*** DATA FOR ANALYSIS ***

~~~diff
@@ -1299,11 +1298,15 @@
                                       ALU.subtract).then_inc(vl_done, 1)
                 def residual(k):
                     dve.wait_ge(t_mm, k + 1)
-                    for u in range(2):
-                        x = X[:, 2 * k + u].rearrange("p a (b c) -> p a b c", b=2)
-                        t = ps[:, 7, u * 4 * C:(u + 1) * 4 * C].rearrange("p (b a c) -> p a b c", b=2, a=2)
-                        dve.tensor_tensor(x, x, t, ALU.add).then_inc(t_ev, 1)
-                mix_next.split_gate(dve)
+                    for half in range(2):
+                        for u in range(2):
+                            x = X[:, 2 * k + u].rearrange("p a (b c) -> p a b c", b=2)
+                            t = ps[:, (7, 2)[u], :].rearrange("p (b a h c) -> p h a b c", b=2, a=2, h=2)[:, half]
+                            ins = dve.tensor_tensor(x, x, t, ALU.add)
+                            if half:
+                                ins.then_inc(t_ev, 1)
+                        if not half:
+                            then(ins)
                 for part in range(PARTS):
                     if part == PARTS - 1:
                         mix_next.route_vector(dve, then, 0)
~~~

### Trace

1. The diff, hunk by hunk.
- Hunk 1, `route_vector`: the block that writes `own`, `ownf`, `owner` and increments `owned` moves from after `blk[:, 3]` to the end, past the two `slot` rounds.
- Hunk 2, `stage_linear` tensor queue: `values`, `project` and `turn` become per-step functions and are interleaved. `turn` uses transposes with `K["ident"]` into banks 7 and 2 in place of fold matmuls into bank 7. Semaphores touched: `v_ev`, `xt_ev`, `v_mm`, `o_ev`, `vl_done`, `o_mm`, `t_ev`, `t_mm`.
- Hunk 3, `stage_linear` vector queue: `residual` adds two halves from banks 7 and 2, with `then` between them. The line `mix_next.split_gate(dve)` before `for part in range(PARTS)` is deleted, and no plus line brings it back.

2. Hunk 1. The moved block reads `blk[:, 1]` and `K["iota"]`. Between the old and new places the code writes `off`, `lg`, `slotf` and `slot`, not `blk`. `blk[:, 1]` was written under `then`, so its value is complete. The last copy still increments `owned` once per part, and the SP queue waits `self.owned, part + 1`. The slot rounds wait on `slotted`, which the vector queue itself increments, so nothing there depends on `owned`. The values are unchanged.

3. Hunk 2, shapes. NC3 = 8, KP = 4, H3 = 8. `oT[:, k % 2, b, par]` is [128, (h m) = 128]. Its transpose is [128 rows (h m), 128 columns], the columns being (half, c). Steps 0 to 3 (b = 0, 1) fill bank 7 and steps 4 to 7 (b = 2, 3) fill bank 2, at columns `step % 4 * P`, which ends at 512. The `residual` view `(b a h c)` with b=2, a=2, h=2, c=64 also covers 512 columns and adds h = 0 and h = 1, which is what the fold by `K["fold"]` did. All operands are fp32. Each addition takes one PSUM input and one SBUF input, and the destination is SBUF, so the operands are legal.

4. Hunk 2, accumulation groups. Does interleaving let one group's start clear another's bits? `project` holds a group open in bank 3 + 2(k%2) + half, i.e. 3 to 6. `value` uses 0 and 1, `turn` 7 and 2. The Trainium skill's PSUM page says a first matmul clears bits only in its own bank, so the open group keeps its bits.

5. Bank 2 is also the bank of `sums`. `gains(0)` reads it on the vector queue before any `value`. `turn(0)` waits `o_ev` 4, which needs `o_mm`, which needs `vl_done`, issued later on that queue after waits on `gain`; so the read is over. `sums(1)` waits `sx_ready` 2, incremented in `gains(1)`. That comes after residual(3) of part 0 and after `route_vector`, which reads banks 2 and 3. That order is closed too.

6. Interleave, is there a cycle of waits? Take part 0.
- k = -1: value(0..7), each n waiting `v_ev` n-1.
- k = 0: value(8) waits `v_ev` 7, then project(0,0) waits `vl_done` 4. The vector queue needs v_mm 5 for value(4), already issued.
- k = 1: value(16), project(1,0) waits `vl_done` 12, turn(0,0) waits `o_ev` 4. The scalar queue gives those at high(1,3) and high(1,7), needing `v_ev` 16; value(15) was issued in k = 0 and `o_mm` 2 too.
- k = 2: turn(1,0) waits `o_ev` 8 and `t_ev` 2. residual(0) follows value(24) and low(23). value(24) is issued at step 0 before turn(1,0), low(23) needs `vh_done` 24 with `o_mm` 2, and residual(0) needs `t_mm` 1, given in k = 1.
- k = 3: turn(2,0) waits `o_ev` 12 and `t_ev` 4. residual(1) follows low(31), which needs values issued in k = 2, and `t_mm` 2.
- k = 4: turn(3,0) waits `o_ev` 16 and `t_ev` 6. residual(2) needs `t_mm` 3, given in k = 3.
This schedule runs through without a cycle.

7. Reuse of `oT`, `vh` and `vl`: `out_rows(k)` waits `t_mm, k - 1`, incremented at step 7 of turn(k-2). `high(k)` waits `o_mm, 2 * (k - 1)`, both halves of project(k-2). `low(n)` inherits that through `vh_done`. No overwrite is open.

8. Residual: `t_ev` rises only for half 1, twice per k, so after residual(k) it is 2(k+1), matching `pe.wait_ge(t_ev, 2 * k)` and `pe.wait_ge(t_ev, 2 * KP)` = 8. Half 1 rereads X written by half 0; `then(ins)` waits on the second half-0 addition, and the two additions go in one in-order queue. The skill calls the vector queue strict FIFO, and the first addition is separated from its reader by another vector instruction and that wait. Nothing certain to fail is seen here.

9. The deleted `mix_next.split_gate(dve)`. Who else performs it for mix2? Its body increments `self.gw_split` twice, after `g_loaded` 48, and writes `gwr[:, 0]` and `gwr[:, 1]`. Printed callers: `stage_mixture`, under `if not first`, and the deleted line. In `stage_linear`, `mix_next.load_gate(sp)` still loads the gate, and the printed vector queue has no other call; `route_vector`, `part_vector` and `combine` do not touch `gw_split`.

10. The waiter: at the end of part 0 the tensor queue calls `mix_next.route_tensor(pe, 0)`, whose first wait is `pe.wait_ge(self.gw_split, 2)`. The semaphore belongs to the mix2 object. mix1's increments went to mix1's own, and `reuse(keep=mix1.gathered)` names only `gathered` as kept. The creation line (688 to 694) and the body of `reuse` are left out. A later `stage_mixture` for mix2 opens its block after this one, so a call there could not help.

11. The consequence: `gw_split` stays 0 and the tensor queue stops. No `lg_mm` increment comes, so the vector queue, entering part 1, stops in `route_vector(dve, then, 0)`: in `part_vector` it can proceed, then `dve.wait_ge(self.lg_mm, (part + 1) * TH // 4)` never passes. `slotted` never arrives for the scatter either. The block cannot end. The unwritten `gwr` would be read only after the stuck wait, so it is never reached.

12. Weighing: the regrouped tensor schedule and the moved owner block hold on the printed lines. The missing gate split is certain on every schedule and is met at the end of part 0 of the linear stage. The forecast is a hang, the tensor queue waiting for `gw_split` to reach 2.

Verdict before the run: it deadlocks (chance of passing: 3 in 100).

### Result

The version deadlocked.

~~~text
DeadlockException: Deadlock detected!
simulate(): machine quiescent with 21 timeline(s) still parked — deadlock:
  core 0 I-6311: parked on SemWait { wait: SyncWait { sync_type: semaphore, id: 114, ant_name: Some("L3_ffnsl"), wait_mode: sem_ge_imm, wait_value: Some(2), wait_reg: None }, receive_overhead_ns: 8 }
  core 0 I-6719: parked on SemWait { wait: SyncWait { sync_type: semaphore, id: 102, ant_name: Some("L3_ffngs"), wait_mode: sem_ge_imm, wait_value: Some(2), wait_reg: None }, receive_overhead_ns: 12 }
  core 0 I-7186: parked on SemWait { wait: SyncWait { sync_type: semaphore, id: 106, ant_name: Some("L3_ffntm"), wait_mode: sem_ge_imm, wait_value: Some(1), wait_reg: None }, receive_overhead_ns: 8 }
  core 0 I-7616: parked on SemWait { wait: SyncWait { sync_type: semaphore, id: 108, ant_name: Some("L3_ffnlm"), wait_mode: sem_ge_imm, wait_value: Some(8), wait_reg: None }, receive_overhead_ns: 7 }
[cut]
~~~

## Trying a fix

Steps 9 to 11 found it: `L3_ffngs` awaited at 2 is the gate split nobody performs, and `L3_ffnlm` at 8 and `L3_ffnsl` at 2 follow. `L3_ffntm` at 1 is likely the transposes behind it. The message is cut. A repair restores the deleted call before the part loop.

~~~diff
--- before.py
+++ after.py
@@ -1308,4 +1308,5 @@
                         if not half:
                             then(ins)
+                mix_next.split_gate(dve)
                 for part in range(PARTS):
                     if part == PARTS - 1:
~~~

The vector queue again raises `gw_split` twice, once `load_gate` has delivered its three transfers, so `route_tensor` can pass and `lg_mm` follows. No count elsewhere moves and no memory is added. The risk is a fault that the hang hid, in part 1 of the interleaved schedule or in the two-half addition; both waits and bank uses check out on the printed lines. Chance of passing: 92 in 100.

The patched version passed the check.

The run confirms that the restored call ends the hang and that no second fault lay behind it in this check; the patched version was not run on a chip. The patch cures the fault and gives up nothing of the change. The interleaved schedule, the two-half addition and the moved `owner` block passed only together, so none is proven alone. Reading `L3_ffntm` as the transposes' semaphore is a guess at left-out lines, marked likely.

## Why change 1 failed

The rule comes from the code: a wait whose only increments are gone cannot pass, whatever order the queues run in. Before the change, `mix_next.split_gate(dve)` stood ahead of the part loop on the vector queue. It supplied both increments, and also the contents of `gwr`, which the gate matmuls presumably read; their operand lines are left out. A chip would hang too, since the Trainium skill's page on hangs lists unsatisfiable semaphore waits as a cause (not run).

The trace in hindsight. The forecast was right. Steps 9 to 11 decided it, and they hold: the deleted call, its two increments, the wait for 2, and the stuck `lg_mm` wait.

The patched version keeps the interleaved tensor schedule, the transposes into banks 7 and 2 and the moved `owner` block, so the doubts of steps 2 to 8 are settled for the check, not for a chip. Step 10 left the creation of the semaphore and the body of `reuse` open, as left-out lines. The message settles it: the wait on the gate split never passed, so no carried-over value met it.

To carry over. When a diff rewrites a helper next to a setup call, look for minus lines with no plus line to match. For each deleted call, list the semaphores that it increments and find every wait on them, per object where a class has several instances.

*** End of DATA FOR ANALYSIS ***

• **EXERCISE**:
Taking the line with "- k = 3: turn(2,0)" as the first and the line with "This schedule runs through without a cycle." as the last, retype that stretch of the data above exactly, with no other lines.

• **ANSWER TO THIS EXERCISE**:
- k = 3: turn(2,0) waits `o_ev` 12 and `t_ev` 4. residual(1) follows low(31), which needs values issued in k = 2, and `t_mm` 2.
- k = 4: turn(3,0) waits `o_ev` 16 and `t_ev` 6. residual(2) needs `t_mm` 3, given in k = 3.
This schedule runs through without a cycle.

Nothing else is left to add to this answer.